C’est la révolte des petits Mickeys ! Imaginez environ 600 auteurs, scénaristes, coloristes de bande dessinée, en train de manifester. " La BD est fâchée, la BD est fauchée ! " pouvait-on entendre dans la manif. En tête de cortège, des têtes connues du monde du 9e art : Lewis Trondheilm, Pénélope Bagieux, André Juillard, Boulet, Fabrice Neaud, Benoît Peeters… Organisée par le SNAC BD (Syndicat national des auteurs de bande dessinée), cette manifestation s’est déroulée dans un esprit bon enfant, samedi 31 janvier à Angoulême, en plein 42e Festival. La veille, déjà, des " états généraux de la BD " avaient réunis 300 personnes dans la salle Nemo de la CIBDI (Cité internationale de la bande dessinée) pour faire le point sur une profession finalement méconnue, et confrontés à de nombreux problèmes. Paupérisation des auteurs de bande dessinée, droits d’auteurs menacés par Bruxelles, diffusion des albums BD (5000 sorties en réforme du 700 il y a 20 ans), et régime des retraites. C’est surtout cette dernière inquiétude qui a fait débordé le vase : une réforme du RAAP (Régime de retraite complémentaire des artistes et auteurs professionnels), proposée par le gouvernement, un peu sortie de nulle part et sans concertation selon Fabien Vehlmann du SNAC BD, propose une augmentation de 8 % ce qui équivaut à un mois de salaire environ pour des auteurs qui vivent déjà très chichement (lire l'encadré statistique). " Il y a 1500 auteurs qui tirent un revenu de leur art. Parmi eux, une cinquantaine de vedettes, 100 à 200 classe moyenne, les autres vivent d’un Smic et encore souvent moins ! " explique Benoît Peeters, qui collabora longtemps avec François Schuiten aux éditions Casterman.

 

Troisième place au PIB

 

Réputé pour son individualisme et son manque d’organisation, le petit monde de la BD a tout de même prouvé le contraire, lors de cette marche pacifique qui s’est conclu devant l’hôtel de ville d’Angoulême, où Fabien Vehlmann, scénariste, a lancé un appel au Président François Hollande, appel qui a du raisonner aux oreilles de sa ministre de la Culture Fleur Pellerin, en viste au FIBD dimanche 1er février. " Dessiner n’est pas anodin, ce qu’on fait a un sens.

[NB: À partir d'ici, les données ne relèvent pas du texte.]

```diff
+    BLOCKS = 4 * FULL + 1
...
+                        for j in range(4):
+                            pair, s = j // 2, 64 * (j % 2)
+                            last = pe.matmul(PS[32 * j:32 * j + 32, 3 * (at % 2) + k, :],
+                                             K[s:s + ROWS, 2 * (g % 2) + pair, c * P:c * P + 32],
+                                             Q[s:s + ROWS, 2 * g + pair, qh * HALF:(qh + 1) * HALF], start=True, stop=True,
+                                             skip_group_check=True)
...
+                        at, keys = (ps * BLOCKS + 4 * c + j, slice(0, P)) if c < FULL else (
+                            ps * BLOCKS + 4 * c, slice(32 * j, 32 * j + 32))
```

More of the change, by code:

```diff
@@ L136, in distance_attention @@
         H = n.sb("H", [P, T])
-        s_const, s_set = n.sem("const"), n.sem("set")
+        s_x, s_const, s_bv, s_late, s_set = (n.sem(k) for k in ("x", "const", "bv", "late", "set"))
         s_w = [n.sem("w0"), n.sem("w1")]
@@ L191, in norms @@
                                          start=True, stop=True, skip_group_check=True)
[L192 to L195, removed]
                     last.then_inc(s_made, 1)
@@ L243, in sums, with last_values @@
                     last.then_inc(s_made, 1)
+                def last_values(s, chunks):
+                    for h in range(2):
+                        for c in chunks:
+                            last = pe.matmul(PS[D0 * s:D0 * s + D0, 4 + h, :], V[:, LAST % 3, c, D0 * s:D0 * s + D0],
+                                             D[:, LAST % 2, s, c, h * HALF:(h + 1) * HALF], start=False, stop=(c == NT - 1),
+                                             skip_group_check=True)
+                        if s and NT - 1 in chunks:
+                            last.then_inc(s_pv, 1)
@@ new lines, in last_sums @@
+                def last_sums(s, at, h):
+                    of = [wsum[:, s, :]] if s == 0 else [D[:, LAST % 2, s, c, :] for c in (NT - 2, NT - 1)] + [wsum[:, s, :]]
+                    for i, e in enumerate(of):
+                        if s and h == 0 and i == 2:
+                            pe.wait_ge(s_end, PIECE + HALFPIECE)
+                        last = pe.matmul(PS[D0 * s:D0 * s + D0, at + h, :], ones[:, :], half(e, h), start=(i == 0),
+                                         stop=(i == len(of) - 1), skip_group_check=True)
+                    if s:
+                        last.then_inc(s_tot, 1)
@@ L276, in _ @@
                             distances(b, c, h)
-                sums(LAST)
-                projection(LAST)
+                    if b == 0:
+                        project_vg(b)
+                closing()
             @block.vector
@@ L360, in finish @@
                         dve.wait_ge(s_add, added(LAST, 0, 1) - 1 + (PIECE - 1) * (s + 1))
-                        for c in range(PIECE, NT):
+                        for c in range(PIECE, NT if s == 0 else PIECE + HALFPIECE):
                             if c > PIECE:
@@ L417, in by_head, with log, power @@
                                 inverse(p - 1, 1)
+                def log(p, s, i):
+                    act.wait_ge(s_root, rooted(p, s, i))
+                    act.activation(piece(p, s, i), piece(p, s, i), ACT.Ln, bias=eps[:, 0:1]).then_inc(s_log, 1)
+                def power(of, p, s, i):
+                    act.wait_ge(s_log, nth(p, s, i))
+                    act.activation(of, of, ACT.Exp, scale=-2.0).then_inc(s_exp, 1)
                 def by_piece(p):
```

Les attentats contre Charlie Hebdo sont une violente et aberrante piqure de rappel ", a-t-il lancé en préambule, sous la façade de la mairie où est accrochée une banderole rappelant le nom des victimes de ces attentats. " Monsieur le Président, nous vous demandons de négocier avec les vrais partenaires sociaux : les représentants des auteurs et artistes. Les 8 % demandés, c’est trop ! Monsieur le Président, faut-il vous rappeler que les auteurs et les artistes, outre leur importance symbolique et culturelle sont aussi à l’origine d’une richesse économique qui confère au secteur la 3e place au PIB, devant l’industrie automobile. "

 

Les auteurs de bande dessinée restent mobilisés en attendant, espèrent-ils, un nouveau dialogue, lassés de ne pas être entendus depuis 6 mois. Il serait étonnant que vendredi 6 février à Blois, lors de l’inauguration de la Maison de la Bande dessinée, la révolte des petits Mickeys ne trouve pas un écho de la marche de sa grande sœur angoumoisine.

 

F.S

 

 

La BD en chiffres (2014)

 

• 2 % de baisse de chiffre d’affaires dans l’édition de la BD en 2014 par rapport à 2013.
• 35 millions d’albums vendus.
• 409 millions d’euros de recette, 5.500 albums publiés.
• 232.000 exemplaires : la plus grosse vente (le dernier album de la série Black & Mortimer).
• 349 éditeurs de BD.
• 1 % de la vente en digital (3 à 4 % pour le livre).
• 1500 auteurs tirent un revenu de la BD. 500 en vivent exclusivement. 200 auteurs vivent à Angoulême.

(source : Charente Libre)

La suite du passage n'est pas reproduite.